- [Exercise instructions]:
Every line of the listing below should be written out exactly.

- [Listed entries]:
──────────────────────────────

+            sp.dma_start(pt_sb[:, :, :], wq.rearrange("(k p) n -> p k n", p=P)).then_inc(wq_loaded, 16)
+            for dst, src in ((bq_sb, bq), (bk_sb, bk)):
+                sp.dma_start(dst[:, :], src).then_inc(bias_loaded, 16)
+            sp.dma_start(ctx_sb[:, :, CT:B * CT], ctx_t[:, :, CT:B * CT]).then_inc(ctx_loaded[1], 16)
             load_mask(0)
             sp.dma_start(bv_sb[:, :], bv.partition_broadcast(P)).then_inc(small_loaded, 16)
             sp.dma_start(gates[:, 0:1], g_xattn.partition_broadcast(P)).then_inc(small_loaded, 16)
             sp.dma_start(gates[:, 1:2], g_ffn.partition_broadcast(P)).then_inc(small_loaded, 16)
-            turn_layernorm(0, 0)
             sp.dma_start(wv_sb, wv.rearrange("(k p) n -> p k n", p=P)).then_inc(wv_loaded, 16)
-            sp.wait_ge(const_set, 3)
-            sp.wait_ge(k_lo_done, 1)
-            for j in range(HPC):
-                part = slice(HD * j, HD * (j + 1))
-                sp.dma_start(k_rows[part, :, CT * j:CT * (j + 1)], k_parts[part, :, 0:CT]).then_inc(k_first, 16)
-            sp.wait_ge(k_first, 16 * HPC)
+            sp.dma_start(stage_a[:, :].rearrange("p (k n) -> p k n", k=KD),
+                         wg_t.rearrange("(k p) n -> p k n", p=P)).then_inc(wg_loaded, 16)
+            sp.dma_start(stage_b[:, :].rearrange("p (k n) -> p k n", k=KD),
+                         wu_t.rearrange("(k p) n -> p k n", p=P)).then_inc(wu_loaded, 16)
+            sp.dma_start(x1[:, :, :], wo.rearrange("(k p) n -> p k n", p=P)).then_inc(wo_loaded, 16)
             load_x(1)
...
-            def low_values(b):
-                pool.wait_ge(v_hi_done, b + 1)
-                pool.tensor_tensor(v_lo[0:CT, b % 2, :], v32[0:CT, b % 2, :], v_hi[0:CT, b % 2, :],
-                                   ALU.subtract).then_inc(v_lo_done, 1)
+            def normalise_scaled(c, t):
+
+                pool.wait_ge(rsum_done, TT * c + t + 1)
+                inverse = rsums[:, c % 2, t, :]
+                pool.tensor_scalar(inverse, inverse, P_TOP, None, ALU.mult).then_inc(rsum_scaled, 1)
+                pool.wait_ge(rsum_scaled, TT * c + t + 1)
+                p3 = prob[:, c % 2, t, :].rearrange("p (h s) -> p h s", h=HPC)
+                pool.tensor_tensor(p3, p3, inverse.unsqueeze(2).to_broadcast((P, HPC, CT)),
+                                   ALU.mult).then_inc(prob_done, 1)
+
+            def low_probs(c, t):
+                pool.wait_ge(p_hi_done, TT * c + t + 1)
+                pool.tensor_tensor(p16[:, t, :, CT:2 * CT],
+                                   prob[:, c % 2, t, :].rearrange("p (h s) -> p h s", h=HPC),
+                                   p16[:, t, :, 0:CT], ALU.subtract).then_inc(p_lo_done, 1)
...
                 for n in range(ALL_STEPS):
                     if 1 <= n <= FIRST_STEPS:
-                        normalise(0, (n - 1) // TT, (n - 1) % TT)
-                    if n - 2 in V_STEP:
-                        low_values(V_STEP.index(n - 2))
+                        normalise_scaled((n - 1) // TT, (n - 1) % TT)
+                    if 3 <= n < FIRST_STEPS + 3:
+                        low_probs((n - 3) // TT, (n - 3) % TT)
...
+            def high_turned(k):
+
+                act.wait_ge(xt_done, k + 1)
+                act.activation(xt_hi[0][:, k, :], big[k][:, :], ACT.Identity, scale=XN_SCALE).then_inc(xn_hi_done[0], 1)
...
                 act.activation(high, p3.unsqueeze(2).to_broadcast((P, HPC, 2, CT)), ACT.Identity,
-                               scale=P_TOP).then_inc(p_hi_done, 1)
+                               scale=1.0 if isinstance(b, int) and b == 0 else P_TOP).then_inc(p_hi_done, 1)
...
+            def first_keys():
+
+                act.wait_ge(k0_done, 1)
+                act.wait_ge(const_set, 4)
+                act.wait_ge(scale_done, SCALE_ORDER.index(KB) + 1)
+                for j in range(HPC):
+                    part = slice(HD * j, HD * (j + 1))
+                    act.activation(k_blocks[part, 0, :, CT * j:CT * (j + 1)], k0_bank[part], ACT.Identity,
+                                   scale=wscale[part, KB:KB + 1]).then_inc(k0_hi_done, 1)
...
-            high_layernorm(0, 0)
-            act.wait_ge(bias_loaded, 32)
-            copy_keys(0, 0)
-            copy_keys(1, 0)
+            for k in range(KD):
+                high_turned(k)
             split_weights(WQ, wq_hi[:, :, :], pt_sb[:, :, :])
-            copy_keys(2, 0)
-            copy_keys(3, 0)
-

──────────────────────────────

- [Answer area]:
+            sp.dma_start(pt_sb[:, :, :], wq.rearrange("(k p) n -> p k n", p=P)).then_inc(wq_loaded, 16)
+            for dst, src in ((bq_sb, bq), (bk_sb, bk)):
+                sp.dma_start(dst[:, :], src).then_inc(bias_loaded, 16)
+            sp.dma_start(ctx_sb[:, :, CT:B * CT], ctx_t[:, :, CT:B * CT]).then_inc(ctx_loaded[1], 16)
             load_mask(0)
             sp.dma_start(bv_sb[:, :], bv.partition_broadcast(P)).then_inc(small_loaded, 16)
             sp.dma_start(gates[:, 0:1], g_xattn.partition_broadcast(P)).then_inc(small_loaded, 16)
             sp.dma_start(gates[:, 1:2], g_ffn.partition_broadcast(P)).then_inc(small_loaded, 16)
-            turn_layernorm(0, 0)
             sp.dma_start(wv_sb, wv.rearrange("(k p) n -> p k n", p=P)).then_inc(wv_loaded, 16)
-            sp.wait_ge(const_set, 3)
-            sp.wait_ge(k_lo_done, 1)
-            for j in range(HPC):
-                part = slice(HD * j, HD * (j + 1))
-                sp.dma_start(k_rows[part, :, CT * j:CT * (j + 1)], k_parts[part, :, 0:CT]).then_inc(k_first, 16)
-            sp.wait_ge(k_first, 16 * HPC)
+            sp.dma_start(stage_a[:, :].rearrange("p (k n) -> p k n", k=KD),
+                         wg_t.rearrange("(k p) n -> p k n", p=P)).then_inc(wg_loaded, 16)
+            sp.dma_start(stage_b[:, :].rearrange("p (k n) -> p k n", k=KD),
+                         wu_t.rearrange("(k p) n -> p k n", p=P)).then_inc(wu_loaded, 16)
+            sp.dma_start(x1[:, :, :], wo.rearrange("(k p) n -> p k n", p=P)).then_inc(wo_loaded, 16)
             load_x(1)
...
-            def low_values(b):
-                pool.wait_ge(v_hi_done, b + 1)
-                pool.tensor_tensor(v_lo[0:CT, b % 2, :], v32[0:CT, b % 2, :], v_hi[0:CT, b % 2, :],
-                                   ALU.subtract).then_inc(v_lo_done, 1)
+            def normalise_scaled(c, t):
+
+                pool.wait_ge(rsum_done, TT * c + t + 1)
+                inverse = rsums[:, c % 2, t, :]
+                pool.tensor_scalar(inverse, inverse, P_TOP, None, ALU.mult).then_inc(rsum_scaled, 1)
+                pool.wait_ge(rsum_scaled, TT * c + t + 1)
+                p3 = prob[:, c % 2, t, :].rearrange("p (h s) -> p h s", h=HPC)
+                pool.tensor_tensor(p3, p3, inverse.unsqueeze(2).to_broadcast((P, HPC, CT)),
+                                   ALU.mult).then_inc(prob_done, 1)
+
+            def low_probs(c, t):
+                pool.wait_ge(p_hi_done, TT * c + t + 1)
+                pool.tensor_tensor(p16[:, t, :, CT:2 * CT],
+                                   prob[:, c % 2, t, :].rearrange("p (h s) -> p h s", h=HPC),
+                                   p16[:, t, :, 0:CT], ALU.subtract).then_inc(p_lo_done, 1)
...
                 for n in range(ALL_STEPS):
                     if 1 <= n <= FIRST_STEPS:
-                        normalise(0, (n - 1) // TT, (n - 1) % TT)
-                    if n - 2 in V_STEP:
-                        low_values(V_STEP.index(n - 2))
+                        normalise_scaled((n - 1) // TT, (n - 1) % TT)
+                    if 3 <= n < FIRST_STEPS + 3:
+                        low_probs((n - 3) // TT, (n - 3) % TT)
...
+            def high_turned(k):
+
+                act.wait_ge(xt_done, k + 1)
+                act.activation(xt_hi[0][:, k, :], big[k][:, :], ACT.Identity, scale=XN_SCALE).then_inc(xn_hi_done[0], 1)
...
                 act.activation(high, p3.unsqueeze(2).to_broadcast((P, HPC, 2, CT)), ACT.Identity,
-                               scale=P_TOP).then_inc(p_hi_done, 1)
+                               scale=1.0 if isinstance(b, int) and b == 0 else P_TOP).then_inc(p_hi_done, 1)
...
+            def first_keys():
+
+                act.wait_ge(k0_done, 1)
+                act.wait_ge(const_set, 4)
+                act.wait_ge(scale_done, SCALE_ORDER.index(KB) + 1)
+                for j in range(HPC):
+                    part = slice(HD * j, HD * (j + 1))
+                    act.activation(k_blocks[part, 0, :, CT * j:CT * (j + 1)], k0_bank[part], ACT.Identity,
+                                   scale=wscale[part, KB:KB + 1]).then_inc(k0_hi_done, 1)
...
-            high_layernorm(0, 0)
-            act.wait_ge(bias_loaded, 32)
-            copy_keys(0, 0)
-            copy_keys(1, 0)
+            for k in range(KD):
+                high_turned(k)
             split_weights(WQ, wq_hi[:, :, :], pt_sb[:, :, :])
-            copy_keys(2, 0)
-            copy_keys(3, 0)
-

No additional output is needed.